§ REQUIREMENT: Starting with the line containing "gets 128 rows." and going on through the line containing "- ACT writes", return the lines of the data below exactly, and only those.

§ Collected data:
•••

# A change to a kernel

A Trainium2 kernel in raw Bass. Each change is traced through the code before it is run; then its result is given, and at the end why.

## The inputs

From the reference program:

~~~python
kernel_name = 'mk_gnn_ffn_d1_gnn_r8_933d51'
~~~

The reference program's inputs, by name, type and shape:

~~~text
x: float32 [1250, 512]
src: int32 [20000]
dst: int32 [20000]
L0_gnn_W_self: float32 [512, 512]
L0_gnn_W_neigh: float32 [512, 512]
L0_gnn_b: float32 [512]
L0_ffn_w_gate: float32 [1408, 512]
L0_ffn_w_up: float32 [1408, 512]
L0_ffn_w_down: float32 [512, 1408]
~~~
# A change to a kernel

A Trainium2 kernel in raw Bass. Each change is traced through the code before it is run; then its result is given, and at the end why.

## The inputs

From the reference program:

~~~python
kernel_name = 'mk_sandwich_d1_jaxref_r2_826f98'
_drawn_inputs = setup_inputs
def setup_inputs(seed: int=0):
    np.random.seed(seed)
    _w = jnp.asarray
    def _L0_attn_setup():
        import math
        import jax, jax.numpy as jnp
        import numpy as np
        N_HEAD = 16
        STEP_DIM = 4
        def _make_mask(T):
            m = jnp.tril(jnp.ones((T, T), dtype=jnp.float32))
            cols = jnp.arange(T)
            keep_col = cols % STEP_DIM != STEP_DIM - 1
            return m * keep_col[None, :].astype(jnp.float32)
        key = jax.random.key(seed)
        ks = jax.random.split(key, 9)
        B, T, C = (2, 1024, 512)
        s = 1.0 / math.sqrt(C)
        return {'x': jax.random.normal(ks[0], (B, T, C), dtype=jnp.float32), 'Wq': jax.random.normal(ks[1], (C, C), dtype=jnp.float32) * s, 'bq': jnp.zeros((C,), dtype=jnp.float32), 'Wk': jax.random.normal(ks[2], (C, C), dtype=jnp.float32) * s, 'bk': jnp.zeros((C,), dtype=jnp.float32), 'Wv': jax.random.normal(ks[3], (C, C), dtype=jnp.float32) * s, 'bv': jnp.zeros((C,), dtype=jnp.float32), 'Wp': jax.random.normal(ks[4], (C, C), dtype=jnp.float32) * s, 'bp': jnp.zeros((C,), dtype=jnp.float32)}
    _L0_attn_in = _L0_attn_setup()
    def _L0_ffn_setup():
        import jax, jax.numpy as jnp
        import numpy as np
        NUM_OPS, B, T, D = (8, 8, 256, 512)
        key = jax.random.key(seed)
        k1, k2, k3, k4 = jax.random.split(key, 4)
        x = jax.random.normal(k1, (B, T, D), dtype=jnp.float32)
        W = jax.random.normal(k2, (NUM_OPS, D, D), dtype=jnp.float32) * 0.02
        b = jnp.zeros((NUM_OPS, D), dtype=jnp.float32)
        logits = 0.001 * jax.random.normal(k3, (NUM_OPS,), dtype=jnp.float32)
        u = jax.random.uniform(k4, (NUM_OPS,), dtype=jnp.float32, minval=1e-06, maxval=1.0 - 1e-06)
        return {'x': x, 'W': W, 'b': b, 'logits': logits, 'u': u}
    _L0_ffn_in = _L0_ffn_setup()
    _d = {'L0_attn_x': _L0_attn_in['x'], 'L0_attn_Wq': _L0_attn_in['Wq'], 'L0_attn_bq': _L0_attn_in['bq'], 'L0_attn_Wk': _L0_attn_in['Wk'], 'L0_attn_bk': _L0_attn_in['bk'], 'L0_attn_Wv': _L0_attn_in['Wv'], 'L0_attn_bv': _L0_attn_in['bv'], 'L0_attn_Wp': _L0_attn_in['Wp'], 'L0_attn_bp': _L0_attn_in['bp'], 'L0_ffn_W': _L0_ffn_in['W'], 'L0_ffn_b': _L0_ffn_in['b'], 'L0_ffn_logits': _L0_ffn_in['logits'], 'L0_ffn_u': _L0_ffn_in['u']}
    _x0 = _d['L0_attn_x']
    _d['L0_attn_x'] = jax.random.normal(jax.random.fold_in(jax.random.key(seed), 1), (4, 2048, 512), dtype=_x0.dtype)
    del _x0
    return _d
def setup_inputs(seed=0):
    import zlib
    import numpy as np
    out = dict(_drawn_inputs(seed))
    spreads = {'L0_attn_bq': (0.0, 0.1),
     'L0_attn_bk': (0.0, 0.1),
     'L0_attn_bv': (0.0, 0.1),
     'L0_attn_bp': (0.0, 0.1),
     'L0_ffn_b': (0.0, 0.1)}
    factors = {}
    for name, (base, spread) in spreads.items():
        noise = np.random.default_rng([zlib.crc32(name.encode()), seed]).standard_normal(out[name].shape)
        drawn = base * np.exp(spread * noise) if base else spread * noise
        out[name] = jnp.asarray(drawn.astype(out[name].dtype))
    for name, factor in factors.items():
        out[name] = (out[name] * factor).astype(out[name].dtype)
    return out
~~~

•••

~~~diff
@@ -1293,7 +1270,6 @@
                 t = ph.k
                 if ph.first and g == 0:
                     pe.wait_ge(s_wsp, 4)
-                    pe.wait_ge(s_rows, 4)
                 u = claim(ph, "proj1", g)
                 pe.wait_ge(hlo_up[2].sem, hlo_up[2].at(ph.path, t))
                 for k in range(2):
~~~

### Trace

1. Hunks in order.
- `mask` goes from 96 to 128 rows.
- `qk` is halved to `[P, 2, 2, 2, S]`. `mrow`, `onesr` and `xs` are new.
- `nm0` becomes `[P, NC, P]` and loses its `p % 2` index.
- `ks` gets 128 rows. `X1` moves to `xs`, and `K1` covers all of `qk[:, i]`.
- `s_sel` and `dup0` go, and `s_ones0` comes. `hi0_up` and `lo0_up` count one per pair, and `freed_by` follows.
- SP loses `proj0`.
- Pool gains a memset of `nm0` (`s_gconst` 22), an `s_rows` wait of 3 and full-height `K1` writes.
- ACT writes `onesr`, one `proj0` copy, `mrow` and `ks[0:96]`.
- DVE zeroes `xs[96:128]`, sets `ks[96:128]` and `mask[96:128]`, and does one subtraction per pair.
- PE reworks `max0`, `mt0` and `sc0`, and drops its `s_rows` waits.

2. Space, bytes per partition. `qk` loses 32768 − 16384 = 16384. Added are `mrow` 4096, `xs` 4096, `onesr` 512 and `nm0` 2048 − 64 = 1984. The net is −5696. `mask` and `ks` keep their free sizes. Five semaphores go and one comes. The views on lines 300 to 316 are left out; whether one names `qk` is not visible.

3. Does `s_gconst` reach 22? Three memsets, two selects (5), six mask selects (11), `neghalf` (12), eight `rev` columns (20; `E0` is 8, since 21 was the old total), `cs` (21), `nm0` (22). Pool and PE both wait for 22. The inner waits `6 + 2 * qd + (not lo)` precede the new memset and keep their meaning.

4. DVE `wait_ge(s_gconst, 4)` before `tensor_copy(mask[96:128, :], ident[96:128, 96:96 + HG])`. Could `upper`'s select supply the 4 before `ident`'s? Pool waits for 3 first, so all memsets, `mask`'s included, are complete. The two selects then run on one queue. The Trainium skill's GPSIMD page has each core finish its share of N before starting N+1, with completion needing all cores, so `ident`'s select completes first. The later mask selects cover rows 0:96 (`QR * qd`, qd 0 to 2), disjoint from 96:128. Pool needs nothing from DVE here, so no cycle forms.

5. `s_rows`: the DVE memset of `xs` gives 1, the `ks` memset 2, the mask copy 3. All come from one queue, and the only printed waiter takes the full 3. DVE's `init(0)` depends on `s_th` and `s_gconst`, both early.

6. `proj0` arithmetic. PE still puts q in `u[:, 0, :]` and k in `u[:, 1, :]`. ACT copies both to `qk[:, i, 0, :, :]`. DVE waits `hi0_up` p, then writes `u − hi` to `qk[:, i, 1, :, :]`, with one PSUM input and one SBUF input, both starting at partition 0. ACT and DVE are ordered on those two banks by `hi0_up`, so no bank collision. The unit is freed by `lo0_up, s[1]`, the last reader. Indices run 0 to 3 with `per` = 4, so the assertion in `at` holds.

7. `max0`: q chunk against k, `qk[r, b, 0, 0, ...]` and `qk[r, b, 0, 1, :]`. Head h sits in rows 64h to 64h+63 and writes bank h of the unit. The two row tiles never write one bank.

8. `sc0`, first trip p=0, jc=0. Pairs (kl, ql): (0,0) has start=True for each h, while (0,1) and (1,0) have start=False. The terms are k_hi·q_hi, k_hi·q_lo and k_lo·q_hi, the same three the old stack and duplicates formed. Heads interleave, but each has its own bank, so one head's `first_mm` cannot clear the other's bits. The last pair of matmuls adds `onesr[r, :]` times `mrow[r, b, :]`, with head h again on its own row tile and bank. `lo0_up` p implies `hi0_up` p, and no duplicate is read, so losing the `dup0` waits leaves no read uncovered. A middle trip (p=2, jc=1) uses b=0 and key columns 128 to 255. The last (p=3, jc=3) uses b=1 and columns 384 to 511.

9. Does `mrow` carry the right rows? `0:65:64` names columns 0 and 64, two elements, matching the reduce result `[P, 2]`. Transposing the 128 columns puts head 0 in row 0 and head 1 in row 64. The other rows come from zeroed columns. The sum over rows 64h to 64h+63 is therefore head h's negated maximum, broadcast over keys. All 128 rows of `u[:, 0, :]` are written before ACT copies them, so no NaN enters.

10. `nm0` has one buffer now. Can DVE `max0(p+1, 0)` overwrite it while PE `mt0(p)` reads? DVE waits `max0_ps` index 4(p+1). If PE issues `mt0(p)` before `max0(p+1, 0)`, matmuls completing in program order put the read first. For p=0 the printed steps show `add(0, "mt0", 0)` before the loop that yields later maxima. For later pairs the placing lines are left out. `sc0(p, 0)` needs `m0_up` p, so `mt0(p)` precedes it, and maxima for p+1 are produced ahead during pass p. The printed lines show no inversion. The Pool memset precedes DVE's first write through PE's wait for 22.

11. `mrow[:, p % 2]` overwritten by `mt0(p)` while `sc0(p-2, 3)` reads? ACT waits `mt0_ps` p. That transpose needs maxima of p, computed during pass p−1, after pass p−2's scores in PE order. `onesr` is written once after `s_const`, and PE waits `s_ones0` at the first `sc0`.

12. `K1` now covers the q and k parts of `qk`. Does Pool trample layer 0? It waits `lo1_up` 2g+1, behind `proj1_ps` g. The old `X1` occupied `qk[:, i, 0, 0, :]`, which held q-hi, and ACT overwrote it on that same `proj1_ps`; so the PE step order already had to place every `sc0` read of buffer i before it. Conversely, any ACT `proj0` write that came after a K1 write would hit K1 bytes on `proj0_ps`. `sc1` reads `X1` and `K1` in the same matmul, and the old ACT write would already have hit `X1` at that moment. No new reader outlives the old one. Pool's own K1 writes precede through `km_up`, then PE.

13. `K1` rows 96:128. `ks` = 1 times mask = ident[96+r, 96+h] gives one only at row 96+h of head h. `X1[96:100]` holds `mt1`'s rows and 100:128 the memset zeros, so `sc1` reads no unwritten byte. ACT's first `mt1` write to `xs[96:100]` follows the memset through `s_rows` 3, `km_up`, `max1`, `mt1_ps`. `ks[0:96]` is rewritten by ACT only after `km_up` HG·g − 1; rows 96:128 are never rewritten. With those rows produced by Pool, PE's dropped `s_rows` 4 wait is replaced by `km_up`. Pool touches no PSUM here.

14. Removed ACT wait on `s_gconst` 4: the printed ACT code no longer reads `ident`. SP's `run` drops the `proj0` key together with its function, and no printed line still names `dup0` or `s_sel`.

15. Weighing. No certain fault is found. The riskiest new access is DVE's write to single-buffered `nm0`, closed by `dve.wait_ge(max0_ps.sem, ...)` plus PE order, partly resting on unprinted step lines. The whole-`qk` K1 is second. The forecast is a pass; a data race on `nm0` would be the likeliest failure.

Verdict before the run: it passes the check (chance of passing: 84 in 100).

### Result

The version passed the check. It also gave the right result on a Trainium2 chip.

•••

§ RESPONSE:
- `ks` gets 128 rows. `X1` moves to `xs`, and `K1` covers all of `qk[:, i]`.
- `s_sel` and `dup0` go, and `s_ones0` comes. `hi0_up` and `lo0_up` count one per pair, and `freed_by` follows.
- SP loses `proj0`.
- Pool gains a memset of `nm0` (`s_gconst` 22), an `s_rows` wait of 3 and full-height `K1` writes.
- ACT writes `onesr`, one `proj0` copy, `mrow` and `ks[0:96]`.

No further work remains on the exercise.